## Assignment
Write out every line below that contains "sbuf".

---- Dataset excerpts

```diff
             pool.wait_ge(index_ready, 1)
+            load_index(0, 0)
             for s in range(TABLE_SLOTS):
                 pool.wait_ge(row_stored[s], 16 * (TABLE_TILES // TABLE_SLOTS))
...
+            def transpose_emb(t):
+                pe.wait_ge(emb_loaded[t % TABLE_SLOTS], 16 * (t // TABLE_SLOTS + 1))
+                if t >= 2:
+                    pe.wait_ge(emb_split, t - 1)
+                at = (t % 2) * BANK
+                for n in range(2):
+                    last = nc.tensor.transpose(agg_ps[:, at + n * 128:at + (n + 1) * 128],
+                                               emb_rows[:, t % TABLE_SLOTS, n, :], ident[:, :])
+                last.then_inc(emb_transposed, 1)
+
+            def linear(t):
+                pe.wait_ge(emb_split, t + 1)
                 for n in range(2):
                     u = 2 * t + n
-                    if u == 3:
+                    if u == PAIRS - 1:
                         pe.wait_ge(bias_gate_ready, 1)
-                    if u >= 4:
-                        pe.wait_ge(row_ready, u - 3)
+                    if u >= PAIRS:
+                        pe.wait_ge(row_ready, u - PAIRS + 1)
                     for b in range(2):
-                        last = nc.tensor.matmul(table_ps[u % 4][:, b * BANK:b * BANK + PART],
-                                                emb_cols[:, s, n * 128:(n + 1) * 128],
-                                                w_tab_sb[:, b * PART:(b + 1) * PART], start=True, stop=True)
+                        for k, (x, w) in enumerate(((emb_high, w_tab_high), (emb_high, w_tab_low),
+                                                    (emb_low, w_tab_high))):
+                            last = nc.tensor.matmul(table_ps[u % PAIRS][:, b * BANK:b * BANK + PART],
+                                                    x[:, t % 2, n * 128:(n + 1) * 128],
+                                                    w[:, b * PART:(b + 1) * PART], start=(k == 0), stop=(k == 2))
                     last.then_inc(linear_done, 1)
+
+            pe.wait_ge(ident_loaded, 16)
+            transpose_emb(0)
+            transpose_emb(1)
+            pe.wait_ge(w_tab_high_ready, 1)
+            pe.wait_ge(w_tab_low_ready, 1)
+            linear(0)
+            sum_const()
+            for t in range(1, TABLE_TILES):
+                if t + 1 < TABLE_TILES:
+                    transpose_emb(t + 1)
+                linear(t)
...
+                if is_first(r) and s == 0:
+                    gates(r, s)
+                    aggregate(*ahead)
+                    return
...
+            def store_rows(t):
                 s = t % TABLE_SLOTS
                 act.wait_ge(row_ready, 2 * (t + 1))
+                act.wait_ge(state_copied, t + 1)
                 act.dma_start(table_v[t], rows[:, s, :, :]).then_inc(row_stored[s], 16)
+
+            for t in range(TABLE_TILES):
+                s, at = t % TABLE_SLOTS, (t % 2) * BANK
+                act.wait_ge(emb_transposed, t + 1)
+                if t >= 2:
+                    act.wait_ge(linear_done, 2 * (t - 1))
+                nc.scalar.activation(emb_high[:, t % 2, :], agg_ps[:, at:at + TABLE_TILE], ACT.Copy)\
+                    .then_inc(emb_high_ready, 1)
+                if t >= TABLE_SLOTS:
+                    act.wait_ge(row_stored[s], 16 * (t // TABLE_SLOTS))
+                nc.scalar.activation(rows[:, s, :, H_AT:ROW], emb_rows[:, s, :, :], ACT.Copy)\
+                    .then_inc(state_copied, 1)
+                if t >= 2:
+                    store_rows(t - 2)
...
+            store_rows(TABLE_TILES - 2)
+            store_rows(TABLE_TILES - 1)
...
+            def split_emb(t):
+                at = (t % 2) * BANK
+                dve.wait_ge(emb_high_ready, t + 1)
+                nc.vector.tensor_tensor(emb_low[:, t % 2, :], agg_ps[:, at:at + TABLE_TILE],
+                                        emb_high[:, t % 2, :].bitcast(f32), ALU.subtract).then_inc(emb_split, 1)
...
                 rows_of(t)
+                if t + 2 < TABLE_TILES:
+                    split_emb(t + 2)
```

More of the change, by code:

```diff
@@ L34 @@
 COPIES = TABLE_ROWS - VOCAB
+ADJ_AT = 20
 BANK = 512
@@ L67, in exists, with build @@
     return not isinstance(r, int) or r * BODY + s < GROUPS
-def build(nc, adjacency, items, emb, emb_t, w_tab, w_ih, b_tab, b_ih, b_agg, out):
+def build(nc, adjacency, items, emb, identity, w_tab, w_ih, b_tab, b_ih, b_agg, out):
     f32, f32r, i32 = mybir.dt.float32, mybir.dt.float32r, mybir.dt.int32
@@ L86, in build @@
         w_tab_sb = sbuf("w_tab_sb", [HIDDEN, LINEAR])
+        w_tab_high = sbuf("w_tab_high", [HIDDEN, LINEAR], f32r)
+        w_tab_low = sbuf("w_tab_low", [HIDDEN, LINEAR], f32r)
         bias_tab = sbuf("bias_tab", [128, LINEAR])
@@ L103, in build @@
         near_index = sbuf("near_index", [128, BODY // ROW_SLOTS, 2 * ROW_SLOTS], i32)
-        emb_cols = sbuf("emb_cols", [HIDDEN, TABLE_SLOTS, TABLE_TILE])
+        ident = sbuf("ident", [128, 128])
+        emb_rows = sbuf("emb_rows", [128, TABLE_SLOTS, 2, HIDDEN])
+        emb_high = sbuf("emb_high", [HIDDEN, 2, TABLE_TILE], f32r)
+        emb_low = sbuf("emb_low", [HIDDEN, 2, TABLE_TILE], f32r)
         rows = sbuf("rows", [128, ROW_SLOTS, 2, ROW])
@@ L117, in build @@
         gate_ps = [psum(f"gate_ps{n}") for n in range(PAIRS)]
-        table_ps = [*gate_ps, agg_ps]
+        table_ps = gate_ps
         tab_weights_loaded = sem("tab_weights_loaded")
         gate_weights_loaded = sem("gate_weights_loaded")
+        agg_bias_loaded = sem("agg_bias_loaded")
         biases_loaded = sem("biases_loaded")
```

--------

## Answer for this exercise
         w_tab_sb = sbuf("w_tab_sb", [HIDDEN, LINEAR])
+        w_tab_high = sbuf("w_tab_high", [HIDDEN, LINEAR], f32r)
+        w_tab_low = sbuf("w_tab_low", [HIDDEN, LINEAR], f32r)
         bias_tab = sbuf("bias_tab", [128, LINEAR])
         near_index = sbuf("near_index", [128, BODY // ROW_SLOTS, 2 * ROW_SLOTS], i32)
-        emb_cols = sbuf("emb_cols", [HIDDEN, TABLE_SLOTS, TABLE_TILE])
+        ident = sbuf("ident", [128, 128])
+        emb_rows = sbuf("emb_rows", [128, TABLE_SLOTS, 2, HIDDEN])
+        emb_high = sbuf("emb_high", [HIDDEN, 2, TABLE_TILE], f32r)
+        emb_low = sbuf("emb_low", [HIDDEN, 2, TABLE_TILE], f32r)
         rows = sbuf("rows", [128, ROW_SLOTS, 2, ROW])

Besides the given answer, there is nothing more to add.